He shrugged, a little helpless. "I'm trying to make up for all the idiot things I said before I knew better."

She sighed.

"I haven't decided yet," she said again. "But you deserve to know that both options are real in my head. I'm not pretending I'll automatically stay. I'm also not pretending I'll automatically leave. I'm stuck in the middle, and it sucks, and I hate it."

He nodded.

"I'd be more worried if you weren't torn," he said. "If you just said, 'Sure, I'll stay forever, no questions, no doubts.' That wouldn't be you."

"What would be me?" she asked.

"This," he said simply. "Making lists. Overthinking. Asking hard questions. Being scared and still talking about it anyway."

Her throat tightened.

"How much time do you have?" he asked.

"Until April 15 to answer the email," she said. "Then the wheels start turning for real."

He nodded slowly. "Okay," he said. "Then we have a few weeks to get some answers. Not about your feelings—those are already pretty loud." His mouth twitched. "About practical stuff."

"Like what?" she asked.

"Like what staying would actually look like," he said. "School options. Money. Where you live. What kind of protection or status the pack could offer you without turning you into a trophy. My dad's dealt with this kind of thing before. Not exactly like us, but… close enough to have files."

"Of course there are files," she said.

He smiled. "So… will you come talk to him?" he asked. "Not as 'student in trouble' this time. As… you. Looking at possibilities."

She hesitated.

Meeting with the principal as "girl who almost broke someone's nose" was one thing.

Meeting with the Alpha as "mate considering choosing this world" felt… bigger.

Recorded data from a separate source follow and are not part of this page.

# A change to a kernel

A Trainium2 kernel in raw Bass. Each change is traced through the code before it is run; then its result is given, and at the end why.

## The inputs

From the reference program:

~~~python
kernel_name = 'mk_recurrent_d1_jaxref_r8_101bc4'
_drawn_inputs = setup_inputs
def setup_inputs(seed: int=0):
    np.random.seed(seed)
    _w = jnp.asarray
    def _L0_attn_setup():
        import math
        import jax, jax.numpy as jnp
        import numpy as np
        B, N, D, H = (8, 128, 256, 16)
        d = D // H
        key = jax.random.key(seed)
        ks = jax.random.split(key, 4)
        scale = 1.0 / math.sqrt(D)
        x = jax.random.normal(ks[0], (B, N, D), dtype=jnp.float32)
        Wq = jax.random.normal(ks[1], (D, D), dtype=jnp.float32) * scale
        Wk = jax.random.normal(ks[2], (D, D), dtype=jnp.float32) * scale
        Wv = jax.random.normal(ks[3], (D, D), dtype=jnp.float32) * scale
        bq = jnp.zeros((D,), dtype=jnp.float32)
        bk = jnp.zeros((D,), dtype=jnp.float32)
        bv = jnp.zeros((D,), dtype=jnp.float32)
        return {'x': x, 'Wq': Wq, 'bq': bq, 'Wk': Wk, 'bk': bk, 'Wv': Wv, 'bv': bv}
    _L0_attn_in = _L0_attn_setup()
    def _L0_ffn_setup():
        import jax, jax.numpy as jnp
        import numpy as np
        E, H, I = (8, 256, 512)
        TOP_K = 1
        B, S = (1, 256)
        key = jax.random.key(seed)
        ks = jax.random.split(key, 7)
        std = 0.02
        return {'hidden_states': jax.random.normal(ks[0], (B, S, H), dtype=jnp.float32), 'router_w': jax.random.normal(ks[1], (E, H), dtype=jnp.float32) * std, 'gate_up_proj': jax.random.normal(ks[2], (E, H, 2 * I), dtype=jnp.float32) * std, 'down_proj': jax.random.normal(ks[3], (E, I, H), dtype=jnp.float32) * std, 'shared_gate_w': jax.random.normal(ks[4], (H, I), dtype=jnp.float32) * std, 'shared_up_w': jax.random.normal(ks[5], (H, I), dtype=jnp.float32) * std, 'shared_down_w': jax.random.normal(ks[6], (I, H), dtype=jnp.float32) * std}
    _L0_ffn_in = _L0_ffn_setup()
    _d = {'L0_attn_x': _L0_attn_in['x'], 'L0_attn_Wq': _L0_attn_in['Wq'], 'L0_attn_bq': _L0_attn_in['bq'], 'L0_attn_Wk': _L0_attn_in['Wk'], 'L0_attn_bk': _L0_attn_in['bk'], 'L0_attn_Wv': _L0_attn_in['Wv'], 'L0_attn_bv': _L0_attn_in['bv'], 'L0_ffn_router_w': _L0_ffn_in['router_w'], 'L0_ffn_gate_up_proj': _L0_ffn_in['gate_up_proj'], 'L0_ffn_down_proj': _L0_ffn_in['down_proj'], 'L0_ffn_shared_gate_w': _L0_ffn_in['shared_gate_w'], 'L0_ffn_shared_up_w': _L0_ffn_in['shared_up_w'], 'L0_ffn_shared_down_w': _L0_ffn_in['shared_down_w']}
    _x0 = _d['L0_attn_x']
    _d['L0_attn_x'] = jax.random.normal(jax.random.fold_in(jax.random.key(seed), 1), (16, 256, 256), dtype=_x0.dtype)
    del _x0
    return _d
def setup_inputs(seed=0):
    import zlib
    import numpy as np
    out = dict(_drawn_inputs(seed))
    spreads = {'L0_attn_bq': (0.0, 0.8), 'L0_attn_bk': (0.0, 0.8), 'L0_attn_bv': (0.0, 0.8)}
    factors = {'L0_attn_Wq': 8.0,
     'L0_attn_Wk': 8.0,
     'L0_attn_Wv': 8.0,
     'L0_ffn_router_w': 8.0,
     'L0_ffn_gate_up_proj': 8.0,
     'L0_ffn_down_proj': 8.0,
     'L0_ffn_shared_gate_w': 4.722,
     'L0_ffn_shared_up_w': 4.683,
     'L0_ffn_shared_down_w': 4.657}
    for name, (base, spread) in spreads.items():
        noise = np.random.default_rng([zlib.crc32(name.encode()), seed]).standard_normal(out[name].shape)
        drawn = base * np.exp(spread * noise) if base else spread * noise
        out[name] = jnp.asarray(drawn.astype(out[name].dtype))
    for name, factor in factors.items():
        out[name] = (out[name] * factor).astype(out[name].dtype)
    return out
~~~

"He won't… pressure me?" she asked.

"I'll be there," Dominic said. "He might pitch. He loves a good speech. But he respects you. And he knows if he pushes too hard, you'll do the opposite just to prove a point."

She couldn't even argue with that.

"True," she said.

"So?" he asked. "Will you talk to him? Just talk. No signing in blood required."

She took a breath.

"Yeah," she said. "Okay. I'll talk to him."

The knot in his shoulders loosened.

"Thank you," he said softly. "Whatever you decide… thank you."

"For what?" she asked.

"For not shutting me out," he said. "For not making this choice in a corner by yourself."

She looked away, suddenly overwhelmed.

"If I cry, I'm blaming you," she muttered.

"That's fair," he said.

Miss Hall chose that exact moment to come back in carrying a box of donuts.

"How's the filing—" she started, then stopped, blinking at their faces. "Huh. I thought the paper dust might kill you. Didn't think feelings would get you first."

Kendra sniffed. "It's your fault for giving us time to think," she said.

"Well, stop that," Ms. Hall said briskly. "Here. Sugar solves at least half of life's problems."

She set the box down.

Kendra took a donut.

Took a bite.

It didn't fix anything big.

But it grounded her.

One bite at a time.

One choice at a time.

That night, in her room, Kendra sat cross-legged on her bed with her notebook open again.

The two pages stared at her.

GO HOME.

STAY.

Under STAY, she added a new line:

Meeting with Principal Garrison & Dom – ask what's possible.

Under GO HOME, she added:

Talk to Mummy & Daddy again – what would life look like for real, not just in memories?

Both lists looked less like vague dreams now and more like routes.

Hard either way.

Clearer, though.

Her phone buzzed.

A text from Dominic:

Whenever you're ready, I'll set up the meeting with my dad. No rush. Just… don't let your brain explode first.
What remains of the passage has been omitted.